Écrivaine et metteuse en scène israélienne, elle est mariée depuis 32 ans à un Palestinien et lutte depuis des décennies contre l’Occupation des Territoires. “Être militant pour la paix n’a jamais été aussi difficile, et pourtant je reste confiante”, dit-elle dans cette interview.


Militante, dramaturge avec des œuvres en hébreu et en arabe, metteuse en scène de théâtre, autrice de deux romans, l’écrivaine israélienne Orna Akad, 63 ans, incarne dans sa propre vie le rêve de coexistence entre arabes et juifs en Israël.

Fille d’un magistrat et d’une agronome juive d’origine bulgare ayant fait leur aliyah en 1953, Orna est née en 1962 à Rehovot, à moins d’une heure de Tel Aviv. Après quelques années à Londres pour étudier le théâtre, elle est retournée en Israël et, en 1986, a rejoint le mouvement de jeunesse Sadaka-Reut, fondé en 1983 qui promeut une société inclusive basée sur l’égalité entre juifs et arabes, la solidarité et la justice.
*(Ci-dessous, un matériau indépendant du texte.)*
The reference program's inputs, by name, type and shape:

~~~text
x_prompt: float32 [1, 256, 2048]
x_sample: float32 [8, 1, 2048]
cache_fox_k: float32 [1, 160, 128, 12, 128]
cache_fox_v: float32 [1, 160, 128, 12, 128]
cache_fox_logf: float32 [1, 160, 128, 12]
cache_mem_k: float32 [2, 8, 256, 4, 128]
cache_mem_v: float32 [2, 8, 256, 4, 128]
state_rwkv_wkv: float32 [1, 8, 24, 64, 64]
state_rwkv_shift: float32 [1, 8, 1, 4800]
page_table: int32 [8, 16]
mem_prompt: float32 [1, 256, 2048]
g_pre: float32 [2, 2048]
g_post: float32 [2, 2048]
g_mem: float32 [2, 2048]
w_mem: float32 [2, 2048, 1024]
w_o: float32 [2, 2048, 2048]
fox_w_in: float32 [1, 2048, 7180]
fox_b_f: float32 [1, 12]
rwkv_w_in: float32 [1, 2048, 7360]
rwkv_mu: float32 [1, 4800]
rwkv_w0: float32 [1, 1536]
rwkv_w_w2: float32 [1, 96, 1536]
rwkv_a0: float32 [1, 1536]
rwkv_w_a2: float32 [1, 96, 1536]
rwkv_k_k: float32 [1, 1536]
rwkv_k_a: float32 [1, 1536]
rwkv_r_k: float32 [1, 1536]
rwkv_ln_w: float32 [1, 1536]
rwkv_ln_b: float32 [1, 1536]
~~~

C’est là qu’elle a rencontré le biologiste palestinien Fouad Akad, originaire du village de Jatt, dans le district de Haïfa, l’un de ceux appelés en Israël “Arabes de 1948”.
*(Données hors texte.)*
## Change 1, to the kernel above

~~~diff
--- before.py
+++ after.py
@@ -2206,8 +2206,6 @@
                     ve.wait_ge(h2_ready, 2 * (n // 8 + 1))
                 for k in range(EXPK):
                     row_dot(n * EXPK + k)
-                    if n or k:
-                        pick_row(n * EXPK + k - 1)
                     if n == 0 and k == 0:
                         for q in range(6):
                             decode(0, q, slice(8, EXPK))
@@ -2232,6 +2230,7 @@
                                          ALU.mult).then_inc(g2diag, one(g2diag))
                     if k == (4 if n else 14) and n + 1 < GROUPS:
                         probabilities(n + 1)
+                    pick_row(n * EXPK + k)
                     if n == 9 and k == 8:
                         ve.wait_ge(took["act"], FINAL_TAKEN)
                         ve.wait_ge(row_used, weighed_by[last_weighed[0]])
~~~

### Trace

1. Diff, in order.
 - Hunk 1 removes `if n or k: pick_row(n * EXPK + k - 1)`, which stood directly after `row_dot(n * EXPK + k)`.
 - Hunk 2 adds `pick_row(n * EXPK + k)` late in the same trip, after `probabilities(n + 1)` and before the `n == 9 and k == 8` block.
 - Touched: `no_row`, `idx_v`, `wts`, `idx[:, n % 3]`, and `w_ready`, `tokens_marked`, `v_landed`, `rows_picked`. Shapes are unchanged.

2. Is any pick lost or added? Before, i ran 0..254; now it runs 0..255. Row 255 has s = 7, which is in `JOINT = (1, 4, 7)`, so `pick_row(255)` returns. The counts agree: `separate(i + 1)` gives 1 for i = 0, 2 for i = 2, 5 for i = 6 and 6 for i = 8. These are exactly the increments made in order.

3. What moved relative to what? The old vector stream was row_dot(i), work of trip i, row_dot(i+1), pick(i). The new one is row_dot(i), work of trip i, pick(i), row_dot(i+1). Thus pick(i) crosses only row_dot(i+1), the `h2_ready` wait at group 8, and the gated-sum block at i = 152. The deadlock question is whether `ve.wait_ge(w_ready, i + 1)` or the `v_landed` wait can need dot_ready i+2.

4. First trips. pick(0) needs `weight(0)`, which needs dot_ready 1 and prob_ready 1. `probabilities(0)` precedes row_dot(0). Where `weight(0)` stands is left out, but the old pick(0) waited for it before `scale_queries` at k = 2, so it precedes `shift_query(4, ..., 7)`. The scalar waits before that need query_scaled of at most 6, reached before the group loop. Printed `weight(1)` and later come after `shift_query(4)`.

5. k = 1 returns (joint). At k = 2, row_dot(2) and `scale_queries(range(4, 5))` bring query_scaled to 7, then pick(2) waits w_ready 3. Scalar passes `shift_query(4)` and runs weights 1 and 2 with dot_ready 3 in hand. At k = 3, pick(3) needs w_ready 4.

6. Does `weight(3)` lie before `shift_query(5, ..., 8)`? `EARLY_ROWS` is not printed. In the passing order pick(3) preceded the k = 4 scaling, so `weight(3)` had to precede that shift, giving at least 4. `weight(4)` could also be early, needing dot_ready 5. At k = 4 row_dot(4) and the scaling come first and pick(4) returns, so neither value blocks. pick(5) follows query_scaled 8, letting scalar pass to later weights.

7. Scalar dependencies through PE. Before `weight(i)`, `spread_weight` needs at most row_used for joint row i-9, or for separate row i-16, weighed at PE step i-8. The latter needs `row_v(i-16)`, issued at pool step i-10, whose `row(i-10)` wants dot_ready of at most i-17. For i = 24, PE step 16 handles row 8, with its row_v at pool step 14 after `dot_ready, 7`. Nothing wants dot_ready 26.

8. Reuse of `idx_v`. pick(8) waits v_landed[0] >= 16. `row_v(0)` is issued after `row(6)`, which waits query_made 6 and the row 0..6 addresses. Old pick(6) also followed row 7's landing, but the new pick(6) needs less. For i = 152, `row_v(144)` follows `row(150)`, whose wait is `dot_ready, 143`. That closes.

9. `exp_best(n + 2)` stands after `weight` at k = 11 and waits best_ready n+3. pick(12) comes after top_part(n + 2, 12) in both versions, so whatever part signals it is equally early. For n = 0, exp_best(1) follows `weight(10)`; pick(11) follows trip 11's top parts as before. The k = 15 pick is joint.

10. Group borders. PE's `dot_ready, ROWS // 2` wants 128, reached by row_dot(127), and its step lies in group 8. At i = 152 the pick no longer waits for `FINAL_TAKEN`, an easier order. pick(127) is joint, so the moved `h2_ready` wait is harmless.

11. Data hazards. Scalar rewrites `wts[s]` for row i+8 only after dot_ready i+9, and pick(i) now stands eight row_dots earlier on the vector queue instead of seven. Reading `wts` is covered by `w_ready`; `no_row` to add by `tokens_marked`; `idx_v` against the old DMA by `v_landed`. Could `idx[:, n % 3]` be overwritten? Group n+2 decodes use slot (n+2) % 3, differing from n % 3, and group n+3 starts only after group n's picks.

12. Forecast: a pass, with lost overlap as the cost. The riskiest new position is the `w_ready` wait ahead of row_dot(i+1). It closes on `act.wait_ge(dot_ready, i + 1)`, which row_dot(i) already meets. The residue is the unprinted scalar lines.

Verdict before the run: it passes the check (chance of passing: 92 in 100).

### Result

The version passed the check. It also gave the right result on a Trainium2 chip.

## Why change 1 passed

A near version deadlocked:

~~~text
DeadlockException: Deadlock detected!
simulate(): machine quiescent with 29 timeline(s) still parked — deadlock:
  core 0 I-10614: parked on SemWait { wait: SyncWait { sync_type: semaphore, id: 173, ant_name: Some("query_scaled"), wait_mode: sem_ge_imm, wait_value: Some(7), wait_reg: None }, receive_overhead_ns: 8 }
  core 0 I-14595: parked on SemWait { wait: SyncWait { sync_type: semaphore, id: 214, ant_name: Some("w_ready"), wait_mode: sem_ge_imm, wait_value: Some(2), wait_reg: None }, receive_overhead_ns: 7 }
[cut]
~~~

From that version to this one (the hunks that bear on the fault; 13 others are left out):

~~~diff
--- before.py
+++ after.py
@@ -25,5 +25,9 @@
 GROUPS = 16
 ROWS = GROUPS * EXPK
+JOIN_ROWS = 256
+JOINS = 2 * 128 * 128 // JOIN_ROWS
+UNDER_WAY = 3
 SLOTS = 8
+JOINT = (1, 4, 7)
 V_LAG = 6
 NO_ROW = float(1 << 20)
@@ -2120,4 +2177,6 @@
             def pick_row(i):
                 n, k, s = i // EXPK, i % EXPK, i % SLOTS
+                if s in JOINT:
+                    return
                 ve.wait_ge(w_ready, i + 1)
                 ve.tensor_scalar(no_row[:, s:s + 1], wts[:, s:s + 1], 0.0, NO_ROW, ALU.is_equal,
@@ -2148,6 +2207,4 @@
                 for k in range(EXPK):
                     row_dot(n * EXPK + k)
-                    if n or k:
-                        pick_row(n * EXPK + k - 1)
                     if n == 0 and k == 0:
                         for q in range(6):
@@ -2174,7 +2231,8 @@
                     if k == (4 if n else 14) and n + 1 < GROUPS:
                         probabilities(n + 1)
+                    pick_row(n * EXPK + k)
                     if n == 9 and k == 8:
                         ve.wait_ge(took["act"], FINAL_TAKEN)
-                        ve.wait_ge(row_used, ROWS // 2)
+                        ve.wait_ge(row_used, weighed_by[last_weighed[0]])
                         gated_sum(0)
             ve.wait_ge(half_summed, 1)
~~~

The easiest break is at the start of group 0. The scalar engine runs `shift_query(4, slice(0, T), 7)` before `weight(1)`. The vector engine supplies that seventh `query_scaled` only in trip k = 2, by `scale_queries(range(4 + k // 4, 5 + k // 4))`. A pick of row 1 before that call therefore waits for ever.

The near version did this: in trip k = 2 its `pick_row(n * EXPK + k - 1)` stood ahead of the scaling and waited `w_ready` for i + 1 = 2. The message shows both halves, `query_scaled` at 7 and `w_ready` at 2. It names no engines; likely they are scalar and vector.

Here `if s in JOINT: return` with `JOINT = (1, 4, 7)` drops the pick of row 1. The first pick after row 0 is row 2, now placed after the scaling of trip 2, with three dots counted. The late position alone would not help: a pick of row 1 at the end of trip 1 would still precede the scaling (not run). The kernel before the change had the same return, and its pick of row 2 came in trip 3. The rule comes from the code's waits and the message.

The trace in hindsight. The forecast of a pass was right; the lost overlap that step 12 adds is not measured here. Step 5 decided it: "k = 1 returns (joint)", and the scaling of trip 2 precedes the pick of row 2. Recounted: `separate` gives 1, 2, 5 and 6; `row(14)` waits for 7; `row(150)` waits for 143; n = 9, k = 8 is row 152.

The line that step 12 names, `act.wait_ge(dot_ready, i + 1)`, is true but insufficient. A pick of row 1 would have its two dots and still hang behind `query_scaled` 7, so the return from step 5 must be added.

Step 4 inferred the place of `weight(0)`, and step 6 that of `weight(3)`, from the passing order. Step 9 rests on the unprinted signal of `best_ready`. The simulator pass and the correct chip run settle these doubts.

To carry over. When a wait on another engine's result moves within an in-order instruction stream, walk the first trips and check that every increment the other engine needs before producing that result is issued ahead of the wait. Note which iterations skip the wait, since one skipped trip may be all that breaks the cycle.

Le couple s’est marié en 1993 à Chypre, puisque l’État ne reconnaît pas les mariages entre personnes de confessions différentes, bien qu’il reconnaisse les unions civiles célébrées à l’étranger. “Être un couple mixte n’a pas été facile. Pourtant, mon mari et moi avons lutté toute notre vie contre le racisme et, aujourd’hui plus que jamais, dans cette période historique si sombre, nous ressentons le devoir de continuer”, confie Orna.

Droit des minorités

Orna et Fouad vivent à Tel Aviv, la ville la plus cosmopolite d’Israël, précisément pour échapper aux jugements de ceux qui voient d’un mauvais œil les unions entre juifs et arabes et l’activisme de citoyens israéliens refusant de se résigner à la guerre. “Quand j’ai connu mon mari et commencé à visiter son village et le district à majorité arabe au nord de Haïfa, j’ai été choquée par la grande disparité, même urbanistique, par rapport aux villes juives israéliennes : dans ces villages, il n’y avait même pas une aire de jeux pour enfants.”
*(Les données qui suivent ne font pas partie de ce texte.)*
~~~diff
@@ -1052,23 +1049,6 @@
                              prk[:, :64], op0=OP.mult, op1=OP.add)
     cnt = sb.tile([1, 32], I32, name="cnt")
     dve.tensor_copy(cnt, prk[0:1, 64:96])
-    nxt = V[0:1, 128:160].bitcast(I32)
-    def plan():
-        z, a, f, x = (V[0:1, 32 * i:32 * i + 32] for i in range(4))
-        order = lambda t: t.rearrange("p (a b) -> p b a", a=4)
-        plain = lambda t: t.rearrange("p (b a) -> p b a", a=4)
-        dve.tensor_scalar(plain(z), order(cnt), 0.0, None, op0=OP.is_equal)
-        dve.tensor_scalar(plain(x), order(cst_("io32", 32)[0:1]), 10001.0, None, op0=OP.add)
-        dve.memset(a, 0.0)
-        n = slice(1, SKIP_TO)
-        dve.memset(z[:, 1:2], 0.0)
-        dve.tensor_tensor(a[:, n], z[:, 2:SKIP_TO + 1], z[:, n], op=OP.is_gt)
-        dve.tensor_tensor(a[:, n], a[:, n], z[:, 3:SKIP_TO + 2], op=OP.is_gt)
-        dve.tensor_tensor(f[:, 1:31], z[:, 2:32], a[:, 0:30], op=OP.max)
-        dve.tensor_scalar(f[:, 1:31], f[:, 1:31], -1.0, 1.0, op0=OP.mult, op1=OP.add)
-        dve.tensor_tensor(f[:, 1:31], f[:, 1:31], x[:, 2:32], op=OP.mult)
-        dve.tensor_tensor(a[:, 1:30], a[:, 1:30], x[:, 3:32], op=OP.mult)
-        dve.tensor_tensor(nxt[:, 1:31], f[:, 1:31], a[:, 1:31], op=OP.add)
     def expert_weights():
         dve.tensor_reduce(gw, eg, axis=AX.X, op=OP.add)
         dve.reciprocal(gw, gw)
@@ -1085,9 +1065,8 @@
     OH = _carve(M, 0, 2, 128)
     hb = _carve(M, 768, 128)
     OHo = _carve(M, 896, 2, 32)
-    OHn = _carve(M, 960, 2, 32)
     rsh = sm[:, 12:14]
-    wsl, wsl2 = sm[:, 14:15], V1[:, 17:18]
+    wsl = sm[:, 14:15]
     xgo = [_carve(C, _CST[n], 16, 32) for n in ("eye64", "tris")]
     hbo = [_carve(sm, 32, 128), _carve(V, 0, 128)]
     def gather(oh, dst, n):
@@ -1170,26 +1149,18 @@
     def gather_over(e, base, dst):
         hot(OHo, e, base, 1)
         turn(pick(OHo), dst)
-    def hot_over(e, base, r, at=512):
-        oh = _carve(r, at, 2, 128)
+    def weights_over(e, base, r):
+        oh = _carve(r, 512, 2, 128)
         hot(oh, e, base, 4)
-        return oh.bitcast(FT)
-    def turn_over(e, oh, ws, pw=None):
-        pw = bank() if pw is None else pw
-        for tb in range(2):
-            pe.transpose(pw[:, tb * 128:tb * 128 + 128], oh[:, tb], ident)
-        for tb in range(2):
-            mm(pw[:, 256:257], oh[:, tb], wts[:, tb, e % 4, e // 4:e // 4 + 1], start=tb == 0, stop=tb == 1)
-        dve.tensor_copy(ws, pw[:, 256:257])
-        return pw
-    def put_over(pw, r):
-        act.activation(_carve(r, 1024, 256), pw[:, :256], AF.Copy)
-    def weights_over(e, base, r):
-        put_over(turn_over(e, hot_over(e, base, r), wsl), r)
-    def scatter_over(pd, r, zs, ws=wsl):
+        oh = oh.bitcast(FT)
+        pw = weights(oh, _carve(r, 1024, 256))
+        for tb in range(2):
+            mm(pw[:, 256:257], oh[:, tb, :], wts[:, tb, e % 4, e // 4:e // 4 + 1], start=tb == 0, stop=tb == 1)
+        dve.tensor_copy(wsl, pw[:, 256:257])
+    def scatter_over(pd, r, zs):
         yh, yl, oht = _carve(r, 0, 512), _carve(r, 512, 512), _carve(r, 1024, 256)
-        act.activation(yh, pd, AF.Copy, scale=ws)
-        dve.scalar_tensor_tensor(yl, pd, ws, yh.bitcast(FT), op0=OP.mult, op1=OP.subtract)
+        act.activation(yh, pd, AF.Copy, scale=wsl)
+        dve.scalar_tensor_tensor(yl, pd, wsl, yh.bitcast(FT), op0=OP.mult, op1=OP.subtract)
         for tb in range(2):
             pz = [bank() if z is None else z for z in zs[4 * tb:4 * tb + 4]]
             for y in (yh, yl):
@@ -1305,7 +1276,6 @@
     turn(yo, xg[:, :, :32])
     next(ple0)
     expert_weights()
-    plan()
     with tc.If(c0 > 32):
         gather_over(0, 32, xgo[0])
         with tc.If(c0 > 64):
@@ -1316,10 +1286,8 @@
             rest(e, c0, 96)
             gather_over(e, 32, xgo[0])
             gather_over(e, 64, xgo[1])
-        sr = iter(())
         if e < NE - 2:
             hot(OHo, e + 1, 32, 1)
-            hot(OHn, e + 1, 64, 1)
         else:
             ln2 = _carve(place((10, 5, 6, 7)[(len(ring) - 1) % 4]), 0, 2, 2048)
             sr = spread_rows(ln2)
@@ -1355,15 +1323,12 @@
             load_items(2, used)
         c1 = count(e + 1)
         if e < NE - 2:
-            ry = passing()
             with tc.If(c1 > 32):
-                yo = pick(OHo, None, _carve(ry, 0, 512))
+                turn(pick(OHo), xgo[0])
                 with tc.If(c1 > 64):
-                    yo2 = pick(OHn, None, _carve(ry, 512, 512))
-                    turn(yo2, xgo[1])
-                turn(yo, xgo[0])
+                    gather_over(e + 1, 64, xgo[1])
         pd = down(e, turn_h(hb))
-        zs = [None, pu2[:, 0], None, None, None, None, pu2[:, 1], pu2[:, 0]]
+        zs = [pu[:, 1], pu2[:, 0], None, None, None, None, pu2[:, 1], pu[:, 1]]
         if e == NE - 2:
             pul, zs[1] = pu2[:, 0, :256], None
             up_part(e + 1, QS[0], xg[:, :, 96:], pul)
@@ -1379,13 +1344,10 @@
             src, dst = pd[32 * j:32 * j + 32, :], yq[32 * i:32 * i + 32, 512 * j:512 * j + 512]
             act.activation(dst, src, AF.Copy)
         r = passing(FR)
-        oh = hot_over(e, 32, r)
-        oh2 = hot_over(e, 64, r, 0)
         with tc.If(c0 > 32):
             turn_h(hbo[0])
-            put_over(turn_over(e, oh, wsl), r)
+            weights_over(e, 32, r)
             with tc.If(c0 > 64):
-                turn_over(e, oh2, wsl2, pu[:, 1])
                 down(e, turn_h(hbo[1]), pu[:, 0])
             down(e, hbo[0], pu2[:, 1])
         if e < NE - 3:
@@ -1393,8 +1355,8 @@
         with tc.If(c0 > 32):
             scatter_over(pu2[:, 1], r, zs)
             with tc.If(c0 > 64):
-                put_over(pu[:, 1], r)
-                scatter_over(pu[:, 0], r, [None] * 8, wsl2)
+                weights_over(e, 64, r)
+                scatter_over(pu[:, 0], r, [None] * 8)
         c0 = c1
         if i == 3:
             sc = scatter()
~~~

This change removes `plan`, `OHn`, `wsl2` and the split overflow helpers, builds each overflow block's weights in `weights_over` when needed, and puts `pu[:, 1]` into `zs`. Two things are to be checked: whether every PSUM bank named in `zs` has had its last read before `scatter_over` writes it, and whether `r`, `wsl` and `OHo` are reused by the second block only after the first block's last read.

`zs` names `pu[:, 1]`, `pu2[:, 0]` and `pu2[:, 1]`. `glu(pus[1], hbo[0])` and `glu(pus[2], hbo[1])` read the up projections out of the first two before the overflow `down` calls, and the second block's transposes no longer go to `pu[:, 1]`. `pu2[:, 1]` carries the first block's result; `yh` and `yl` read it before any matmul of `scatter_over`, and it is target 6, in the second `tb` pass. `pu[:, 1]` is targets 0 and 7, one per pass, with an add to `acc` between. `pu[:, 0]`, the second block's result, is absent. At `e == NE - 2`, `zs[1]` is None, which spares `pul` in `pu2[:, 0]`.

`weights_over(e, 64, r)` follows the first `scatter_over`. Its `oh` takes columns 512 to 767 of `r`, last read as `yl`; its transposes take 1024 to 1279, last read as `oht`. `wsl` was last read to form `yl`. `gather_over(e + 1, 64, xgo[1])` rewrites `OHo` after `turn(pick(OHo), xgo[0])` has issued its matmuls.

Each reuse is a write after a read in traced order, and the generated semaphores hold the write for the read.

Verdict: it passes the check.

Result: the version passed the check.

C’est ainsi qu’est née sa volonté de consacrer son travail aux droits des minorités, au regard porté sur l’autre, à la relation avec la différence. “La société juive israélienne en général, explique la dramaturge, est très ignorante des conditions dans les zones à majorité arabe. Sans parler de la Cisjordanie et des implications de l’Occupation… Ces 30 dernières années, j’ai essayé de faire connaître, à travers le théâtre, la culture arabe, les conditions de vie des arabes, leur quotidien et leur point de vue sur notre histoire.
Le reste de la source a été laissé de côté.